Structural insights into the avian AICAR transformylase mechanism.

ATIC encompasses both AICAR transformylase and IMP cyclohydrolase activities that are responsible for the catalysis of the penultimate and final steps of the purine de novo synthesis pathway. The formyl transfer reaction catalyzed by the AICAR Tfase domain is substantially more demanding than that catalyzed by the other folate-dependent enzyme of the purine biosynthesis pathway, GAR transformylase. Identification of the AICAR Tfase active site and key catalytic residues is essential to elucidate how the non-nucleophilic AICAR amino group is activated for formyl transfer. Hence, the crystal structure of dimeric avian ATIC was determined as a complex with the AICAR Tfase substrate AICAR, as well as with an IMP cyclohydrolase inhibitor, XMP, to 1.93 A resolution. AICAR is bound at the dimer interface of the transformylase domains and forms an extensive hydrogen bonding network with a multitude of active site residues. The crystal structure suggests that the conformation of the 4-carboxamide of AICAR is poised to increase the nucleophilicity of the C5 amine, while proton abstraction occurs via His(268) concomitant with formyl transfer. Lys(267) is likely to be involved in the stabilization of the anionic formyl transfer transition state and in subsequent protonation of the THF leaving group.

Crystal structures of human GAR Tfase at low and high pH and with substrate beta-GAR.
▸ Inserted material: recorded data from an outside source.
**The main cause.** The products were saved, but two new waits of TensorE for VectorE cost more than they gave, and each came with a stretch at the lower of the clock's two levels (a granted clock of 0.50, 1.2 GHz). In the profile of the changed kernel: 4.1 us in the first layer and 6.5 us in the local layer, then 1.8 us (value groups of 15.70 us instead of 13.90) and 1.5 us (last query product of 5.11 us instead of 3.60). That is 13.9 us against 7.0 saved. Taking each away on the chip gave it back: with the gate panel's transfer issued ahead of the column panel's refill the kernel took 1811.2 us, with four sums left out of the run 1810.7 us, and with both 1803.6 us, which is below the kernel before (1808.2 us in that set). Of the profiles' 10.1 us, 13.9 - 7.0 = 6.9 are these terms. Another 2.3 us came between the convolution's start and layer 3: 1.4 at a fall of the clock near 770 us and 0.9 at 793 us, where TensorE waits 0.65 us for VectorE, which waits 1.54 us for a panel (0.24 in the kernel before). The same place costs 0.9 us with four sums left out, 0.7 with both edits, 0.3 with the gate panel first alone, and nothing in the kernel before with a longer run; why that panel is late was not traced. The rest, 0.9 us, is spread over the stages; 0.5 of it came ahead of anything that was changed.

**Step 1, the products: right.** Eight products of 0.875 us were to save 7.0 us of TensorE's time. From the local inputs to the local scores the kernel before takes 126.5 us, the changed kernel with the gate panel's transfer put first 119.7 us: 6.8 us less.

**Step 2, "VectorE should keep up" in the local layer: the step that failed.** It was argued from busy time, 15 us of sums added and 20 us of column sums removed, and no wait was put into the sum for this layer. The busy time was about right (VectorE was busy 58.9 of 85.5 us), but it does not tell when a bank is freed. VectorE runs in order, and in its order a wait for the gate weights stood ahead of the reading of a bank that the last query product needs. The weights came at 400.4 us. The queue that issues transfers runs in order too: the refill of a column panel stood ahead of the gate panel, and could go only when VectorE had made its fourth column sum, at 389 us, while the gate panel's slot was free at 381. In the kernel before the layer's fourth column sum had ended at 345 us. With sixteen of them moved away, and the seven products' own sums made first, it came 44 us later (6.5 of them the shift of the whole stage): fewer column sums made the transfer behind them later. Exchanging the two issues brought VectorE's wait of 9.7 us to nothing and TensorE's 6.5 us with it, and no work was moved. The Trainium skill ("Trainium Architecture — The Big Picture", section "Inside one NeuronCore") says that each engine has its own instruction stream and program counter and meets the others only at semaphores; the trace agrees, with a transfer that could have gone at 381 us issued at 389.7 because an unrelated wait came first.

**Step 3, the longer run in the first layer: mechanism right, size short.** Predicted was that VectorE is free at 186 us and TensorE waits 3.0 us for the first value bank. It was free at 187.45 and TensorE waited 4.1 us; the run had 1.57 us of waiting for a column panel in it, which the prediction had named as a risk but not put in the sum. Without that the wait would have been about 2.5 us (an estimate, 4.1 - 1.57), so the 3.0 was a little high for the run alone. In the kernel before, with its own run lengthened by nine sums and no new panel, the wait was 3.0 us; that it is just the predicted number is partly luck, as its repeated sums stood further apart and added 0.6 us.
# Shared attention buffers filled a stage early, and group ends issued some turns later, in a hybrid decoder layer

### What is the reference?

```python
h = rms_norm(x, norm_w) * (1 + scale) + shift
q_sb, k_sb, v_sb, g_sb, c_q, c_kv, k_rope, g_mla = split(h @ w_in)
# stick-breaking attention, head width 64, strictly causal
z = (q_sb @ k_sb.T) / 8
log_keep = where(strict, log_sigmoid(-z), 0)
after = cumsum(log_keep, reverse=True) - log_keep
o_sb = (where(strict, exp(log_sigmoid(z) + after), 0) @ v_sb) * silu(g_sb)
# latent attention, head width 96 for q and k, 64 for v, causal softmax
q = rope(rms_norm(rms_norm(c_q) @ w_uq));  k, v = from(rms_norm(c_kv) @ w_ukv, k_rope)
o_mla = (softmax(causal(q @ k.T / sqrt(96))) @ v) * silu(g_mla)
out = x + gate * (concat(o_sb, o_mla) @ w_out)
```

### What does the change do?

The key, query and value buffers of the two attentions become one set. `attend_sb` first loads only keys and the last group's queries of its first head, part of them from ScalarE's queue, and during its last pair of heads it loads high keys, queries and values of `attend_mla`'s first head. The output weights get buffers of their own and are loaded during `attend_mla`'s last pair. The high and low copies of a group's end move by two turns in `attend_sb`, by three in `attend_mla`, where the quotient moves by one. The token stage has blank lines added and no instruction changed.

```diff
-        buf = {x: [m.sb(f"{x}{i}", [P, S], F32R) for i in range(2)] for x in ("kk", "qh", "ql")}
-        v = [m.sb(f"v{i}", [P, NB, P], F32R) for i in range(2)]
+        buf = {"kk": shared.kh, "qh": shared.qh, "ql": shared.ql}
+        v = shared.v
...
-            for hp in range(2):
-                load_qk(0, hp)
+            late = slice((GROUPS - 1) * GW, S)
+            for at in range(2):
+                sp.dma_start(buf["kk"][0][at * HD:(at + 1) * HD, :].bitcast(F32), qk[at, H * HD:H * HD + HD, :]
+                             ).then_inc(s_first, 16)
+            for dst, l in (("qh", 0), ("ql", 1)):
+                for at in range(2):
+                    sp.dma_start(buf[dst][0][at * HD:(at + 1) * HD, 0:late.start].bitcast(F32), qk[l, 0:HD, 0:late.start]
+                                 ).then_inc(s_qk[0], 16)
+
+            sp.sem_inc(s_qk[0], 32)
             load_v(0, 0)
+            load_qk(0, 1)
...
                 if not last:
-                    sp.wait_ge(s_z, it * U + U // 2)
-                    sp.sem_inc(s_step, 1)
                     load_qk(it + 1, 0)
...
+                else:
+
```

Glycinamide ribonucleotide transformylase (GAR Tfase) is a key folate-dependent enzyme in the de novo purine biosynthesis pathway and, as such, has been the target for antitumor drug design. Here, we describe the crystal structures of the human GAR Tfase (purN) component of the human trifunctional protein (purD-purM-purN) at various pH values and in complex with its substrate. Human GAR Tfase exhibits pH-dependent enzyme activity with its maximum around pH 7.5-8. Comparison of unliganded human GAR Tfase structures at pH 4.2 and pH 8.5 reveals conformational differences in the substrate binding loop, which at pH 4.2 occupies the binding cleft and prohibits substrate binding, while at pH 8.5 is permissive for substrate binding. The crystal structure of GAR Tfase with its natural substrate, beta-glycinamide ribonucleotide (beta-GAR), at pH 8.5 confirms this conformational isomerism. Surprisingly, several important structural differences are found between human GAR Tfase and previously reported E. coli GAR Tfase structures, which have been used as the primary template for drug design studies. While the E. coli structure gave valuable insights into the active site and formyl transfer mechanism, differences in structure and inhibition between the bacterial and mammalian enzymes suggest that the human GAR Tfase structure is now the appropriate template for the design of anti-cancer agents.